Alimony payments are deductible. The purpose behind the deduction is the person receiving the alimony payments will pay tax on the alimony, so the taxpayer paying the alimony does not. To deduct alimony payments, the taxpayer will need to keep track of the amount of payments and the Social Security number of their former spouse.

  1. Definition of Alimony

    • The Internal Revenue Service (IRS) defines alimony as payments under a divorce decree. This includes a temporary decree, an interlocutory (not final) decree and a decree of alimony Pendente lite, which is awaiting action on the final decree or agreement).

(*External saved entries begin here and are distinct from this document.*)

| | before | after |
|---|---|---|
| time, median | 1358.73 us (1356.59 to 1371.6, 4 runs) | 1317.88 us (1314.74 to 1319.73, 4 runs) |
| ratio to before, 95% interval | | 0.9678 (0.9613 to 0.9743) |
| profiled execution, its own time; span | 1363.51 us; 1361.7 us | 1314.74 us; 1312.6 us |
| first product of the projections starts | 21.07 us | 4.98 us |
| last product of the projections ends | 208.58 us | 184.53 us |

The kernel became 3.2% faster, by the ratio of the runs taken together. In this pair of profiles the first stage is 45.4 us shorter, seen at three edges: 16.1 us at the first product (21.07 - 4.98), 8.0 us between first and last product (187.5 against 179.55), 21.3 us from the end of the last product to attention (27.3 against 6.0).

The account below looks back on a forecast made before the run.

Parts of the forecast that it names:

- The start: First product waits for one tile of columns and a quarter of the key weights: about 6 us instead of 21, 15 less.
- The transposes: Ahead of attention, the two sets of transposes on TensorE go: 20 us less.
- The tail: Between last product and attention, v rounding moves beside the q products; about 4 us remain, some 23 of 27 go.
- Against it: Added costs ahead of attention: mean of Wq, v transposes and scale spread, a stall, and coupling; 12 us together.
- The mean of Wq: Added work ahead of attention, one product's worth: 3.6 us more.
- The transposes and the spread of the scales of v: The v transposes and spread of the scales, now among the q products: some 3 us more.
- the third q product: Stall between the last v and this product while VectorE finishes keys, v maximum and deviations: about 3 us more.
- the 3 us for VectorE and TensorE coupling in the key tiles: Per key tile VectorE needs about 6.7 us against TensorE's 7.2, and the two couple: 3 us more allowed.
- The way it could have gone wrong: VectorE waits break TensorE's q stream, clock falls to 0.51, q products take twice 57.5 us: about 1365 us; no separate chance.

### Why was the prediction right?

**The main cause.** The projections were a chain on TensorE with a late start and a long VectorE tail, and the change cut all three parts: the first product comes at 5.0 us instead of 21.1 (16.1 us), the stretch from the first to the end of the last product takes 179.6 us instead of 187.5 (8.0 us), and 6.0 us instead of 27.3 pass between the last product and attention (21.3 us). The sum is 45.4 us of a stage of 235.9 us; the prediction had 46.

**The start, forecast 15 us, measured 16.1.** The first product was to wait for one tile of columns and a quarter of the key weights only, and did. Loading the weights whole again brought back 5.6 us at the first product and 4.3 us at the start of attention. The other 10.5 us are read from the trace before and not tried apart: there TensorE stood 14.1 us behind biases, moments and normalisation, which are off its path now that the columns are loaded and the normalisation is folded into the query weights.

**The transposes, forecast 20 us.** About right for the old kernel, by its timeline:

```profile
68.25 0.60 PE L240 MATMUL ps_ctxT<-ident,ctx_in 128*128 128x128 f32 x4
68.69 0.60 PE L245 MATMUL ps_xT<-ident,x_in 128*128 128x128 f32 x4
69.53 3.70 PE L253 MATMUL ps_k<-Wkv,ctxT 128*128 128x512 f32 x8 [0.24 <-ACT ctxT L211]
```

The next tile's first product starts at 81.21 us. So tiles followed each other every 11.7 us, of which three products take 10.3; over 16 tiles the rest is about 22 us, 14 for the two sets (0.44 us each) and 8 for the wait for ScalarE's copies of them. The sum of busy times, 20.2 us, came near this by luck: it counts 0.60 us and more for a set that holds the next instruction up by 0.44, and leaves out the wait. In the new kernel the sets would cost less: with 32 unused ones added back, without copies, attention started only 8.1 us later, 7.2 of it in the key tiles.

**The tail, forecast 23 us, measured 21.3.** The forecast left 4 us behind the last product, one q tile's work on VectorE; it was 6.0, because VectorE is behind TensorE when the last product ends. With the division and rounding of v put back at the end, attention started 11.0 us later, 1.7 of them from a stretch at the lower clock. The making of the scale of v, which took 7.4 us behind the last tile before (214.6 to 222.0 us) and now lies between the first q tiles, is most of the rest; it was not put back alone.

    Deductibility of Alimony

    • Alimony is fully deductible for the person who pays alimony. The person receiving alimony must claim the payments as income.

    Payments Not Considered Alimony

    • Payments not enforceable through a divorce or separation instrument are not alimony. This includes voluntary payments.

    Form for Alimony

    • The taxpayer must use IRS Form 1040 to deduct alimony. Form 1040-EZ, Form 1040-NR or Form 1040-A may not be used. Use Line 31a to enter alimony payments, and Line 31b to enter the Social Security number of the person to whom you are paying alimony payments.

    Deducting Alimony Paid to More Than One Person

    • If paying more than one person alimony, attach a separate document with each person's Social Security number and the amount paid. Enter the total amount of alimony paid on Form 1040 Line 31a.